Menemukan beberapa waduk yang tercemar sementara yang lainnya tidak, menunjukkan bahwa suku Maya kuno menggunakannya untuk tujuan yang berbeda, katanya.

Waduk di dekat kuil dan istana kemungkinan akan menjadi landmark yang mengesankan.

“Ini akan menjadi pemandangan yang luar biasa untuk melihat bangunan-bangunan yang dicat berwarna cerah terpantul dari permukaan air waduknya,” kata rekan penulis Nicholas Dunning, kepala geografi di UCF.

“Para penguasa suku Maya berunding untuk kepentingan diri mereka, antara lain, berbagai atribut yang mampu mengendalikan air. Mereka memiliki hubungan khusus dengan para dewa hujan,” kata Dunning. “Jadi waduk akan menjadi simbol yang cukup kuat.”

Tankersley UC mengatakan salah satu pigmen terpopuler yang digunakan pada dinding plester dan penguburan seremonial berasal dari cinnabar, suatu mineral berwarna merah yang terdiri dari merkuri sulfida, yang ditambang oleh suku Maya dari fitur vulkanik terdekat yang dikenal sebagai Formasi Todos Santos.

Pemeriksaan yang cermat terhadap sedimen waduk menggunakan ‘Spektroskopi Fluoresensi Sinar X Energi Dispersif’ menemukan bahwa merkuri yang terlarut dalam air bukan dari batuan dasar. Demikian juga, kata Tankersley, UC mengesampingkan sumber merkuri potensial lainnya – abu vulkanik yang jatuh di seluruh Amerika Tengah selama letusan yang sering terjadi. Tidak adanya merkuri di waduk terdekat lainnya di mana abu akan jatuh, mengesampingkan jika gunung berapi sebagai biang keladinya.

Sebaliknya, kata Tankersley, orang-orang yang harus disalahkan.

“Itu artinya bahwa merkuri dipastikan bersifat antropogenik – faktor manusia,” kata Tankersley.

Brian Lane di reservoir Perdido. (Nicholas Dunning / UC)

Dengan warna merah cerah, cinnabar umumnya digunakan sebagai sebuah cat atau pigmen di seluruh Amerika Tengah pada saat itu.

“Warna merupakan hal penting di dunia suku Maya kuno.

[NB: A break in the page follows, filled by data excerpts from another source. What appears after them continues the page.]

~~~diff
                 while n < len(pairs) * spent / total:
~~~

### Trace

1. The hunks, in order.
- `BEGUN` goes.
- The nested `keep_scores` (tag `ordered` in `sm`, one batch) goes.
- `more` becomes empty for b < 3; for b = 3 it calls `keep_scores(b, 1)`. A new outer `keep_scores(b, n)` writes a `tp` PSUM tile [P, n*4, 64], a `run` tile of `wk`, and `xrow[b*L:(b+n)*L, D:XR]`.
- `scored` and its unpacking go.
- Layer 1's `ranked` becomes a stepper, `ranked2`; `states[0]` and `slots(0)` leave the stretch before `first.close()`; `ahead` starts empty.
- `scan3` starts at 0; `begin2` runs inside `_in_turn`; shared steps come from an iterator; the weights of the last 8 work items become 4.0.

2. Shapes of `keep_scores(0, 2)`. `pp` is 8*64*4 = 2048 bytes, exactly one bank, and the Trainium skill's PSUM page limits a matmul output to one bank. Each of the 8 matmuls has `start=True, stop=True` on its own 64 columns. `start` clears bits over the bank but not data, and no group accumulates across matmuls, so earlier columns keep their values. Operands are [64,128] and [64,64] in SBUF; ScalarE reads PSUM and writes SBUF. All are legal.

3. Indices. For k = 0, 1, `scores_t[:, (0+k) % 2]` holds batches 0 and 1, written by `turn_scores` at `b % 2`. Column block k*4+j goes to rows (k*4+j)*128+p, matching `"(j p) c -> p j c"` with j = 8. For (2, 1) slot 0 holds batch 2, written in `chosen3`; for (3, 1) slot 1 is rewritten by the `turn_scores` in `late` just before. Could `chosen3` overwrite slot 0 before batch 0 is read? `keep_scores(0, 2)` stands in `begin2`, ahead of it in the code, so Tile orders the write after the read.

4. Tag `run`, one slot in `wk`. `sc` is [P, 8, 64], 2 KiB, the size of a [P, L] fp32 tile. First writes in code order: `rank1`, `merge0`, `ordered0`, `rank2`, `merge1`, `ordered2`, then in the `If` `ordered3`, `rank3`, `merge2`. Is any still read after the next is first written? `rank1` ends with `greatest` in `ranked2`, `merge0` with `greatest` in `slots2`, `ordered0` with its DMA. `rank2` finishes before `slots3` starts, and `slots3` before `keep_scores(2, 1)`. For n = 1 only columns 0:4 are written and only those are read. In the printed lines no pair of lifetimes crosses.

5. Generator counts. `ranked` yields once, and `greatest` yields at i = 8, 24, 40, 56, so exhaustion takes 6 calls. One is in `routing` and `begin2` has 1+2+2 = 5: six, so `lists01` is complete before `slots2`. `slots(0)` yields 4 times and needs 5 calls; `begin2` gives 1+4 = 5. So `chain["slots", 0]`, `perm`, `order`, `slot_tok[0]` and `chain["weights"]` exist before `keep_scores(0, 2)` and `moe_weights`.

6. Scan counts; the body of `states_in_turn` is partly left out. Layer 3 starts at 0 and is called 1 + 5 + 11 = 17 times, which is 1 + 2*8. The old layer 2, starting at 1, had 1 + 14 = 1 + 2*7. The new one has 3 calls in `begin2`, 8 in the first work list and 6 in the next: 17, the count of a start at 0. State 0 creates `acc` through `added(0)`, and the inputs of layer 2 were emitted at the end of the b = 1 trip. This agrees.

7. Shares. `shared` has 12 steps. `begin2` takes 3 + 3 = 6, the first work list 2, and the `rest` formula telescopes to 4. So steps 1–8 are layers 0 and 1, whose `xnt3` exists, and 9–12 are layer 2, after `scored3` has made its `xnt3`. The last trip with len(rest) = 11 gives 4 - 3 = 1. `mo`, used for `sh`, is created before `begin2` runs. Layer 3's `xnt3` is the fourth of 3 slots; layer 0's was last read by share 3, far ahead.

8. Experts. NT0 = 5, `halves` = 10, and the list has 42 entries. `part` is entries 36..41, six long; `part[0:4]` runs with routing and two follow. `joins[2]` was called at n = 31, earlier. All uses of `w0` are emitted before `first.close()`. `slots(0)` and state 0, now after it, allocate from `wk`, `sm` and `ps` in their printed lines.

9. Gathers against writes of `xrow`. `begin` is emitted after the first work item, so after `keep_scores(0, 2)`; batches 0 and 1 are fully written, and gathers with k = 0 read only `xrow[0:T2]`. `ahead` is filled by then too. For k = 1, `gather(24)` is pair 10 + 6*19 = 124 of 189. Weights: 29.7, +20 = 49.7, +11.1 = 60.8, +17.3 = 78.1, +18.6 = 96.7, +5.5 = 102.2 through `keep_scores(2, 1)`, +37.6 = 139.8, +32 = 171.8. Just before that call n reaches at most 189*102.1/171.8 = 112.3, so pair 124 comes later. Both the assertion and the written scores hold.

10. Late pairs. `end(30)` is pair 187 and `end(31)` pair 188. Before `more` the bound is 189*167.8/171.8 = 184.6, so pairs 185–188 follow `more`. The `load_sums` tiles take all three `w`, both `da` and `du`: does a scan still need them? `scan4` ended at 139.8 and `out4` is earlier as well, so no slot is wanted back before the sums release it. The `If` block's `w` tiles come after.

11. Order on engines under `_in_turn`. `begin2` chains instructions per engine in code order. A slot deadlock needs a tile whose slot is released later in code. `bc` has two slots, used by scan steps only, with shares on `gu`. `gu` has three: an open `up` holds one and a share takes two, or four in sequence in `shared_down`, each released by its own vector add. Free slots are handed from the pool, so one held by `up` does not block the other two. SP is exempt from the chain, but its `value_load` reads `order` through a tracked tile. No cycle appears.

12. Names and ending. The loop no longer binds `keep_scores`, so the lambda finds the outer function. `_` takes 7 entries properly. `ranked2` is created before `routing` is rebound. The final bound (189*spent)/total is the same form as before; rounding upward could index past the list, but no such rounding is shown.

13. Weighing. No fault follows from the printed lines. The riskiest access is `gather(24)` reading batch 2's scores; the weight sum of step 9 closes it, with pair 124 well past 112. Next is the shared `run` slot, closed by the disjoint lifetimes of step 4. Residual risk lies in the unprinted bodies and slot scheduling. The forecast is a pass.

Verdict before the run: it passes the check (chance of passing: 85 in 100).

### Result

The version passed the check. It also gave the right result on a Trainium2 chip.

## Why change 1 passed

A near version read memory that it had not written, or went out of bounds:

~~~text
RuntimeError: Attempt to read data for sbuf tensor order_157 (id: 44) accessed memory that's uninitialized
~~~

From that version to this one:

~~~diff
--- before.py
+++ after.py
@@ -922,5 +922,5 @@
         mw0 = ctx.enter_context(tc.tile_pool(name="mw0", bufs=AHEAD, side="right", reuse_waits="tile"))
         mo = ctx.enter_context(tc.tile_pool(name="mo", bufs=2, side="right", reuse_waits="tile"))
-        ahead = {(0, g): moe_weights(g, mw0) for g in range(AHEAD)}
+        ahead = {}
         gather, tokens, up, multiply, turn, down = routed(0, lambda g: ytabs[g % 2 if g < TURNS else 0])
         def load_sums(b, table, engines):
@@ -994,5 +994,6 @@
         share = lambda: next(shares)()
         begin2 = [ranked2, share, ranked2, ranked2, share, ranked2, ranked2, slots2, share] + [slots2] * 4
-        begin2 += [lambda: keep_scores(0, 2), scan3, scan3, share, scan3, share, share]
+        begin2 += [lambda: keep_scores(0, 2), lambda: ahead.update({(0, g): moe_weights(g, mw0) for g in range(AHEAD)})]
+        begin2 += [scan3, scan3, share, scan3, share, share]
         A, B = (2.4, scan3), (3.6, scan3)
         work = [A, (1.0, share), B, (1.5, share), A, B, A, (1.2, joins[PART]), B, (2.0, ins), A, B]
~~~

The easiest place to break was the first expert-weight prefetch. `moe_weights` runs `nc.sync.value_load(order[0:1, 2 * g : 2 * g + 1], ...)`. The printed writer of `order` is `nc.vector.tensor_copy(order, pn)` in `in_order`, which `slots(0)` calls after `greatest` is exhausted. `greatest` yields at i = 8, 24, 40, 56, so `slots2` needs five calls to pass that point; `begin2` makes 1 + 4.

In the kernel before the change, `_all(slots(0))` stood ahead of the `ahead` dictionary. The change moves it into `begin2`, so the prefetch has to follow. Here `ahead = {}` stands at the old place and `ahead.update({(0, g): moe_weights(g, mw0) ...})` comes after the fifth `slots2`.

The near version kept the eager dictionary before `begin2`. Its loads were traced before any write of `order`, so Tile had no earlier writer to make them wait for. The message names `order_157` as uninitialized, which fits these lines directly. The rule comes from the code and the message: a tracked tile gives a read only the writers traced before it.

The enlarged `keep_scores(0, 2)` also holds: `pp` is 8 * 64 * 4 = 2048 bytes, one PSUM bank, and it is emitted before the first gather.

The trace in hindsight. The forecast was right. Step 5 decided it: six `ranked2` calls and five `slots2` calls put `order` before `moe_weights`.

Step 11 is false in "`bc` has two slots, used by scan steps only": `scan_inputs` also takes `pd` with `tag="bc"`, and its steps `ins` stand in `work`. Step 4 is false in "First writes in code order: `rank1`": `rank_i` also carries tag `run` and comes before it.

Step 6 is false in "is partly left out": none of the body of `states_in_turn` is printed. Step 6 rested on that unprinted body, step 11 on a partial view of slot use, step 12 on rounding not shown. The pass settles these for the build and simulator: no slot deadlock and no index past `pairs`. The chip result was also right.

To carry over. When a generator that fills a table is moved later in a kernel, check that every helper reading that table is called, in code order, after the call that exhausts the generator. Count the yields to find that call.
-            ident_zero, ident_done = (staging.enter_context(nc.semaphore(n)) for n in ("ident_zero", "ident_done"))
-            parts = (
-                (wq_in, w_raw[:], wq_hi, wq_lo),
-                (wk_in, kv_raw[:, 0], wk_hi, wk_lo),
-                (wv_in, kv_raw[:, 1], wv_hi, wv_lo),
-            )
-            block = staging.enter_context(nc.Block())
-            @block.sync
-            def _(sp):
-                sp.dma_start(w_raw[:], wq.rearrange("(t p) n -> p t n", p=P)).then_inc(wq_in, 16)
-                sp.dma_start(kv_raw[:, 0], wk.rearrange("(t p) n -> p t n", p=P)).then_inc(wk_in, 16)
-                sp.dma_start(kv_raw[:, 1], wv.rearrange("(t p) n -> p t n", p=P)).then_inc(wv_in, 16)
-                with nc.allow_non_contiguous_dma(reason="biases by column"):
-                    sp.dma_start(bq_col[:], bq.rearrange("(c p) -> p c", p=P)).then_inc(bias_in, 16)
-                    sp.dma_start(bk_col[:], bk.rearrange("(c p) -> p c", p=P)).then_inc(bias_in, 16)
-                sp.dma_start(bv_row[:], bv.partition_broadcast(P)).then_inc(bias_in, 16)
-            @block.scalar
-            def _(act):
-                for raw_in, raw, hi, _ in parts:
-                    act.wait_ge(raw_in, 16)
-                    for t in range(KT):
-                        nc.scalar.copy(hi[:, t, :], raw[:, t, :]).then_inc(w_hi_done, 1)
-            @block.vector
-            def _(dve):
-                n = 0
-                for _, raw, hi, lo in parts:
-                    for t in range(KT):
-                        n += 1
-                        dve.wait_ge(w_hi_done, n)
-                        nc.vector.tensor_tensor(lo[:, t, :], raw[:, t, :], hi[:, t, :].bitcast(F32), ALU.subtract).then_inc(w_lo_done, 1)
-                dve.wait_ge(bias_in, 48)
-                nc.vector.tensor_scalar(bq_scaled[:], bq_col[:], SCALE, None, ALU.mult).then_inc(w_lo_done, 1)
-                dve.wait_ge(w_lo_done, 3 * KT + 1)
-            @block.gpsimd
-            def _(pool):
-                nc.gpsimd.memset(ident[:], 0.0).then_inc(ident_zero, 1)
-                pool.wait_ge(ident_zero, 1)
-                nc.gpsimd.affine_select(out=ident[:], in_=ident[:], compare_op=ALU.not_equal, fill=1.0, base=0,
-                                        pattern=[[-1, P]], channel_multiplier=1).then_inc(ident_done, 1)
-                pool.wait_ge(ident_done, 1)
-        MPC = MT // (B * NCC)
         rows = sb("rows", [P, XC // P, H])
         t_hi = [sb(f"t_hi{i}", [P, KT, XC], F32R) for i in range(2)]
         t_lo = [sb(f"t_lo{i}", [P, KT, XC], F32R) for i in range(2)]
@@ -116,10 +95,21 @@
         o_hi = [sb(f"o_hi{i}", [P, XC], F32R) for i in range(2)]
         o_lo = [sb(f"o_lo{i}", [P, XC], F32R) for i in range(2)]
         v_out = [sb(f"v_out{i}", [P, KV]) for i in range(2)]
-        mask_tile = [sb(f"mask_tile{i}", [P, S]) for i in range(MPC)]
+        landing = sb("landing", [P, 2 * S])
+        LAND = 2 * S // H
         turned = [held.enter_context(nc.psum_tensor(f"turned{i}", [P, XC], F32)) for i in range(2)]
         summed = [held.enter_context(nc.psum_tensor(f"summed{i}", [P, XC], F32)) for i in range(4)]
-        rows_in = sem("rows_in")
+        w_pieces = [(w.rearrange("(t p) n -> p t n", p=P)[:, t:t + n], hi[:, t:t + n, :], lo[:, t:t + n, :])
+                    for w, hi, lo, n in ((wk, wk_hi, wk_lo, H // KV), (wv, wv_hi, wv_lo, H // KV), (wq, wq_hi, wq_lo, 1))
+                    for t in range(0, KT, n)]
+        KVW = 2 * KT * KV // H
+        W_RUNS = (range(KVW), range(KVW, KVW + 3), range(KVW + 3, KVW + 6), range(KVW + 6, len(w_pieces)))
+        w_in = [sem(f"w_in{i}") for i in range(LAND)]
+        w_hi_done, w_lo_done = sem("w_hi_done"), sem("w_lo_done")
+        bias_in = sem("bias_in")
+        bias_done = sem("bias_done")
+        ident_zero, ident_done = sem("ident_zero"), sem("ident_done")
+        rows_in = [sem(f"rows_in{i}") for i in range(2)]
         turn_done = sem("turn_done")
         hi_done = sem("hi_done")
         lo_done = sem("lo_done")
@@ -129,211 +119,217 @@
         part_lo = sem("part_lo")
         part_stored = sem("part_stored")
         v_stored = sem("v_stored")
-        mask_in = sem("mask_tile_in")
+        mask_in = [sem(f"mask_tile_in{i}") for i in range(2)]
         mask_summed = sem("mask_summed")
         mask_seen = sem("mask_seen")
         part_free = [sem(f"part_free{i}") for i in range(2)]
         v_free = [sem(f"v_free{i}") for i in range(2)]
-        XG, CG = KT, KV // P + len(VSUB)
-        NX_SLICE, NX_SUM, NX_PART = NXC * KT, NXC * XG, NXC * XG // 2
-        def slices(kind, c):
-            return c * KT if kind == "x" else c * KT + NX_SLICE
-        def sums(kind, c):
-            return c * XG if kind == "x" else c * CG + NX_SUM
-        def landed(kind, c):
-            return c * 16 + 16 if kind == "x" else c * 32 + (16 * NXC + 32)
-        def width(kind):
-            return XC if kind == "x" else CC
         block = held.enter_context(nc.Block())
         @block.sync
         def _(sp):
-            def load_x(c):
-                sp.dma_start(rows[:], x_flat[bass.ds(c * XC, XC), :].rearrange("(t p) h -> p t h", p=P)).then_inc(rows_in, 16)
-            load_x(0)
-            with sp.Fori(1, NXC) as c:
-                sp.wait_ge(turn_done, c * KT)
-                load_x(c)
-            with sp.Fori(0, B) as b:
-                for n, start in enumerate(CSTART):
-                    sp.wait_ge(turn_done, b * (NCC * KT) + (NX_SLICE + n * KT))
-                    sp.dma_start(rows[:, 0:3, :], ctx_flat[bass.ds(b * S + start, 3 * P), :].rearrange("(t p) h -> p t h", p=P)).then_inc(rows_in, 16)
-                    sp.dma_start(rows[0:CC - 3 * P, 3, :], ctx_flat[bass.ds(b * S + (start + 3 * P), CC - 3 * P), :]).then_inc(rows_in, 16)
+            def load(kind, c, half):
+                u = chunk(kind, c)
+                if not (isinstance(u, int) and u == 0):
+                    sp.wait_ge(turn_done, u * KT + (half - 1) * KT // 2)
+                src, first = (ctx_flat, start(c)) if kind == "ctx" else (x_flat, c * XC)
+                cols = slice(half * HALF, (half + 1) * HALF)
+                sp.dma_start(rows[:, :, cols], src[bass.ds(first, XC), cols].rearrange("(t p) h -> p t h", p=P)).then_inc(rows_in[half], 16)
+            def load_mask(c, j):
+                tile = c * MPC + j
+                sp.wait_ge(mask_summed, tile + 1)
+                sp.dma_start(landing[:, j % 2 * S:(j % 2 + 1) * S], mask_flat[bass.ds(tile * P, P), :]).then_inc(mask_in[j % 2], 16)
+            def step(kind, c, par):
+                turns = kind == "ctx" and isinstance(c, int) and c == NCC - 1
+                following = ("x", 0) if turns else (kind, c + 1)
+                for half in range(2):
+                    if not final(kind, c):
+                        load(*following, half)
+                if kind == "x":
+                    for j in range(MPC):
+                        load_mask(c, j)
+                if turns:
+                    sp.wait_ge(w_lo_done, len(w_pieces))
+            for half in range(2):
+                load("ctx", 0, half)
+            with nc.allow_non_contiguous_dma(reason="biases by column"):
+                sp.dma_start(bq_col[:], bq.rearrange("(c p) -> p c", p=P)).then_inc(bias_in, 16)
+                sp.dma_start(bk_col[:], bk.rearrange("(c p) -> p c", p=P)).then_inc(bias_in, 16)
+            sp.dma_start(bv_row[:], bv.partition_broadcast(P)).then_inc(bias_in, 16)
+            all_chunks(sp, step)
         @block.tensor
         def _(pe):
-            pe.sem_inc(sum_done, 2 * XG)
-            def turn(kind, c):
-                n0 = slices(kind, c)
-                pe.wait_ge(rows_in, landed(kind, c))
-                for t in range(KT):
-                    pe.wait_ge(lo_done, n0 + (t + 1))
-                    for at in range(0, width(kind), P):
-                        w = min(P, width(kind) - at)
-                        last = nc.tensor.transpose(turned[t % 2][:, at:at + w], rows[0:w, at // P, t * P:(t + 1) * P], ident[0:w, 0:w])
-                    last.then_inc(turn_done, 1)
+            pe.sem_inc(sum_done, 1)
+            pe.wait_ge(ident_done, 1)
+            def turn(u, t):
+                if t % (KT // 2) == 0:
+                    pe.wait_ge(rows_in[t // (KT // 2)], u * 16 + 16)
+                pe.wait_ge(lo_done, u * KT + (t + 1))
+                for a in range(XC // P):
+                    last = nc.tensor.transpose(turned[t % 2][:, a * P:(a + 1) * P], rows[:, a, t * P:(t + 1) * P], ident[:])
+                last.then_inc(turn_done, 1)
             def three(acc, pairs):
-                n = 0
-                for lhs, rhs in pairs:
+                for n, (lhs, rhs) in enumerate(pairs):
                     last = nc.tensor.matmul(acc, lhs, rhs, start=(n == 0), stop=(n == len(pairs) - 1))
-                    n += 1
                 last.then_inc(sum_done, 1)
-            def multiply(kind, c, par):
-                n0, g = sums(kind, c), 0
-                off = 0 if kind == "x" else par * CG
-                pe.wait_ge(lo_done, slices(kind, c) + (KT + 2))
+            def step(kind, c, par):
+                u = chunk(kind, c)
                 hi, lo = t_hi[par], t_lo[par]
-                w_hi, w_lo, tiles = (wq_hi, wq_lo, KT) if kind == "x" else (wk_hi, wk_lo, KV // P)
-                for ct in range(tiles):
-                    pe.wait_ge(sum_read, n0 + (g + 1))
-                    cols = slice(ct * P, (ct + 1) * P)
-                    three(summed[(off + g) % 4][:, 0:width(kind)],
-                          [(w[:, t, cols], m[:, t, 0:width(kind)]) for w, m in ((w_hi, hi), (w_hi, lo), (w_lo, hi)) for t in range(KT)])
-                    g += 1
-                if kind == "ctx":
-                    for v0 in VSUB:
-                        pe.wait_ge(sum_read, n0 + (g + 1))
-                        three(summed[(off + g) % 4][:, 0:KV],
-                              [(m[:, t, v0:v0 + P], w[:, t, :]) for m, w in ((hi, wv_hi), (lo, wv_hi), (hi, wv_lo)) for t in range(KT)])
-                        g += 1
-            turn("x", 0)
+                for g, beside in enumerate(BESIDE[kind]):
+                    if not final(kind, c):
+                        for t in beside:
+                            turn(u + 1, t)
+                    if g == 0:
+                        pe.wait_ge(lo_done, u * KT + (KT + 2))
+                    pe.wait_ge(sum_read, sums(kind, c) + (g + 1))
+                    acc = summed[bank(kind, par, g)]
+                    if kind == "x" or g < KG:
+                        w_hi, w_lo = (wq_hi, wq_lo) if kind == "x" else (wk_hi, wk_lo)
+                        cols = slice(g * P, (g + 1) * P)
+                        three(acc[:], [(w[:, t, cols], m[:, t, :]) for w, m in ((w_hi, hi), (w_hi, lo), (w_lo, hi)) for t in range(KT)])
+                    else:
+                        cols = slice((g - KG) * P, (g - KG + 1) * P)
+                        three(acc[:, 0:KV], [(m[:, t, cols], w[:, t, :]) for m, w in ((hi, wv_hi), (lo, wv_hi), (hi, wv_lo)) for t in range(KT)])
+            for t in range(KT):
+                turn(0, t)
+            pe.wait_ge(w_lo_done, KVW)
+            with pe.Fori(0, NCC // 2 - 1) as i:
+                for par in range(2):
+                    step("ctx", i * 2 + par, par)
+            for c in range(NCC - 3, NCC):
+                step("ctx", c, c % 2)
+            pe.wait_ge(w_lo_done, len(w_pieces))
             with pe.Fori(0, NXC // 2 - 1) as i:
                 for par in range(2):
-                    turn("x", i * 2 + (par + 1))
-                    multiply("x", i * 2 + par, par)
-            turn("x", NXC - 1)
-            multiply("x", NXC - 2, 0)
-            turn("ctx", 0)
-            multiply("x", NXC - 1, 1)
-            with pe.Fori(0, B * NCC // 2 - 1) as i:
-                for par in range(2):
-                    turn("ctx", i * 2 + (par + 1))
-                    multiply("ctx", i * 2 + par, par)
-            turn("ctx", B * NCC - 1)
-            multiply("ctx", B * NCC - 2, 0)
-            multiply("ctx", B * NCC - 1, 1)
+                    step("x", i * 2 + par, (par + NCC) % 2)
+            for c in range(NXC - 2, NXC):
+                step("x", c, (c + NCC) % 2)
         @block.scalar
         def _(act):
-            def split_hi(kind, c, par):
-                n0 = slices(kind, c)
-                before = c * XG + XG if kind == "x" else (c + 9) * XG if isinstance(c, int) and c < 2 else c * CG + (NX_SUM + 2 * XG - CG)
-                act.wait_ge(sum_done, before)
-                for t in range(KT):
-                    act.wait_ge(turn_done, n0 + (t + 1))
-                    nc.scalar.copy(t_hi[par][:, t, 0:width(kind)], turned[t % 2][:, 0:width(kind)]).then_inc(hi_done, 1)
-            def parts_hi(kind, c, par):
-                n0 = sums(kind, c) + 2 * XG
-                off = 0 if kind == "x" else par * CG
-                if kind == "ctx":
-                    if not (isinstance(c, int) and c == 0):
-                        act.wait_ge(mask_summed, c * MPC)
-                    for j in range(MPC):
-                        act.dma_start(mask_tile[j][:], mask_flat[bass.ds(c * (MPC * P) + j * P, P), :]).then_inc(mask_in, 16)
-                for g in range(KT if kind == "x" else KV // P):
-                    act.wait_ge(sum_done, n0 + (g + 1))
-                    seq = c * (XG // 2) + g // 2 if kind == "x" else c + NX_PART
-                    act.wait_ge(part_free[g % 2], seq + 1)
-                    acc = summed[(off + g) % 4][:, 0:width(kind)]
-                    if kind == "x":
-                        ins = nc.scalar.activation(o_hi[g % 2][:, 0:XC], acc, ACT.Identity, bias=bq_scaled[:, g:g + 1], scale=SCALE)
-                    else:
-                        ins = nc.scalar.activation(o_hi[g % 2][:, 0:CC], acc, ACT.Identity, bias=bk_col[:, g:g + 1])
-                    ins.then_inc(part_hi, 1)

Mereka menggunakannya dalam mural mereka. Mereka mengecat plester dengan warna merah. Mereka menggunakannya dalam pemakaman dan menggabungkannya dengan oksida besi untuk mendapatkan warna yang berbeda,” kata Tankersley.

“Kami dapat menemukan berbagai sidik jari mineral yang menunjukkan dengan tanpa keraguan, bahwa merkuri yang terdapat dalam air berasal dari cinnabar,” katanya.

Tankersley mengatakan kota-kota Maya kuno seperti Tikal masih terus memikat para peneliti karena kecerdikan, kerja sama, dan kecanggihan yang dibutuhkan untuk berkembang di tanah tropis yang ekstrem ini.

“Ketika saya melihat Maya kuno, saya melihat orang yang sangat canggih dengan budaya yang sangat kaya,” kata Tankersley.

Tim UC berencana untuk kembali ke Semenanjung Yucatan untuk mendapatkan lebih banyak jawaban tentang periode peradaban manusia yang luar biasa ini.